* What to produce
Transcribe verbatim every line from the line containing "Verdict before the" to the end of the entries, including both endpoints. Output nothing beyond those lines.

Excerpts from a dataset:
=== Begin Enclosure ===
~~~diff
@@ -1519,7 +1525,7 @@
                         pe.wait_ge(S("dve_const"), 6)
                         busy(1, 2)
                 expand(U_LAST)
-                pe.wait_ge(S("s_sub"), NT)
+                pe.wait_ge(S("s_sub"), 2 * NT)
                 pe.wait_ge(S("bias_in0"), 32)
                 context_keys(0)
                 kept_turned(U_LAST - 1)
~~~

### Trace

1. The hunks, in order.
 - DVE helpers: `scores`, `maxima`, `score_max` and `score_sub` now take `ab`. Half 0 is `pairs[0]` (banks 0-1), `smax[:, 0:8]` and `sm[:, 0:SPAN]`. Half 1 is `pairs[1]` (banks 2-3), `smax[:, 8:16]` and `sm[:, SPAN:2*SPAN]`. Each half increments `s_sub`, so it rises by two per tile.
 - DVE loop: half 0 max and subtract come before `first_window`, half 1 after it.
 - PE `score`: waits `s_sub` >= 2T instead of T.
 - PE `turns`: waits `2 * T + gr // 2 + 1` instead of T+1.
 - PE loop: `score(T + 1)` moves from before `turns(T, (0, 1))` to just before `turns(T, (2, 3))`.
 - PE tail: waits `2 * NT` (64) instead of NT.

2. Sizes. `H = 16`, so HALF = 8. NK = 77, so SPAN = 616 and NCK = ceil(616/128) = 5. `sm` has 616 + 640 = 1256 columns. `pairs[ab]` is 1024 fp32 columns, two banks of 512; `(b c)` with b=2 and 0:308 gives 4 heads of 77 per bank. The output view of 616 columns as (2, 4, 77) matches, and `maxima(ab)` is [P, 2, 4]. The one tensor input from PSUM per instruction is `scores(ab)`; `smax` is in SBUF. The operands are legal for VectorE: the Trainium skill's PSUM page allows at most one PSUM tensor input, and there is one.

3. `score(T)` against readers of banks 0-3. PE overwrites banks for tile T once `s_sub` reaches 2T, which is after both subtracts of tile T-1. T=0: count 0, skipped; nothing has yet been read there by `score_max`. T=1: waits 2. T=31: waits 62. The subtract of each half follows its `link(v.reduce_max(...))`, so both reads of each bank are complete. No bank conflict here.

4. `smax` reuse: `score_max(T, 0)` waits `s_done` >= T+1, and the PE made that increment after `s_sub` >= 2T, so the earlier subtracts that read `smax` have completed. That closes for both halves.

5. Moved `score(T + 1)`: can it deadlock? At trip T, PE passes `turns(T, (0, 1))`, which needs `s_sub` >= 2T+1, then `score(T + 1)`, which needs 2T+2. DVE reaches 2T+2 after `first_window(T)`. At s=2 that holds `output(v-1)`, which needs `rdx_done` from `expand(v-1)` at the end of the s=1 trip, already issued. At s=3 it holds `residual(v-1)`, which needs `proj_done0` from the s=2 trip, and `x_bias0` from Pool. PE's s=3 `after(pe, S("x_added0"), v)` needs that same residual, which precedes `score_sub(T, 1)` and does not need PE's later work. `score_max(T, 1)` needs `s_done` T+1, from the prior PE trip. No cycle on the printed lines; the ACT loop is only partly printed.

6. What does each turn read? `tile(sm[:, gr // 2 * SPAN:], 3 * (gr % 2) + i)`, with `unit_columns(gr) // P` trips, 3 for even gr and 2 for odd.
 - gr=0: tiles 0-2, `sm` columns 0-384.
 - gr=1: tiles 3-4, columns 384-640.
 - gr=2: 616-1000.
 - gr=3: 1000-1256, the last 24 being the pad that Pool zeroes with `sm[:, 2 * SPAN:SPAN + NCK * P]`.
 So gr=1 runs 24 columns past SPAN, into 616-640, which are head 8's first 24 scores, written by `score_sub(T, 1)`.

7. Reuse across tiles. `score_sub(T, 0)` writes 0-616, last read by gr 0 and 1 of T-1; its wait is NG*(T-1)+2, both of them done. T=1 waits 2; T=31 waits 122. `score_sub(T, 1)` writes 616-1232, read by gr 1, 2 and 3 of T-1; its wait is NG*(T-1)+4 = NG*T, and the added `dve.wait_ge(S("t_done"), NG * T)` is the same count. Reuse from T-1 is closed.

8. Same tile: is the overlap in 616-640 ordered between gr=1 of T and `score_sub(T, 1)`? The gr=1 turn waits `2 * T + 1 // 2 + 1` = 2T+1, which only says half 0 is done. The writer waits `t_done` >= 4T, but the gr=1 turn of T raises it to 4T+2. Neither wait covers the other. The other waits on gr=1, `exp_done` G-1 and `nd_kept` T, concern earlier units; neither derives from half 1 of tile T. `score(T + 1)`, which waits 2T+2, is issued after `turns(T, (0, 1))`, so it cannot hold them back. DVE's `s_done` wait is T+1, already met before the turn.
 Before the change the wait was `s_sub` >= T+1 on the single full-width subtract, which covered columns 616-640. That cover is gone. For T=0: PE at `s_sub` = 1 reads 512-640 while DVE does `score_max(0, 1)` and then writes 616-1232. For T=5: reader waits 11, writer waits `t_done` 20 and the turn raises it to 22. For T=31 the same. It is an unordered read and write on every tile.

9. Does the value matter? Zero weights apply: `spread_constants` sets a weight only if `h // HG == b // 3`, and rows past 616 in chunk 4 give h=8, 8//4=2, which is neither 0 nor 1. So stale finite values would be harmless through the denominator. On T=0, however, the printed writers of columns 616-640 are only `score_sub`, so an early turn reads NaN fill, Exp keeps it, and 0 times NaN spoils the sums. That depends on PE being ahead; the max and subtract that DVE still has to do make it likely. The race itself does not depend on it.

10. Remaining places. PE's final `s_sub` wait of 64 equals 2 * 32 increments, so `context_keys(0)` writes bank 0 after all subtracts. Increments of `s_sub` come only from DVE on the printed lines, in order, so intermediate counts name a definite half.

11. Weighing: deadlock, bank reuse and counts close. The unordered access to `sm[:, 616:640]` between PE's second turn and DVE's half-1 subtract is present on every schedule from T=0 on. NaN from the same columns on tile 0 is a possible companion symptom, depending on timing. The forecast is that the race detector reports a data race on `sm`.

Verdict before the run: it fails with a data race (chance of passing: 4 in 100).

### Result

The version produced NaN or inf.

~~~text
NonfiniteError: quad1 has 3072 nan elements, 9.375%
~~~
=== End Enclosure ===
* Result
Verdict before the run: it fails with a data race (chance of passing: 4 in 100).

### Result

The version produced NaN or inf.

~~~text
NonfiniteError: quad1 has 3072 nan elements, 9.375%
~~~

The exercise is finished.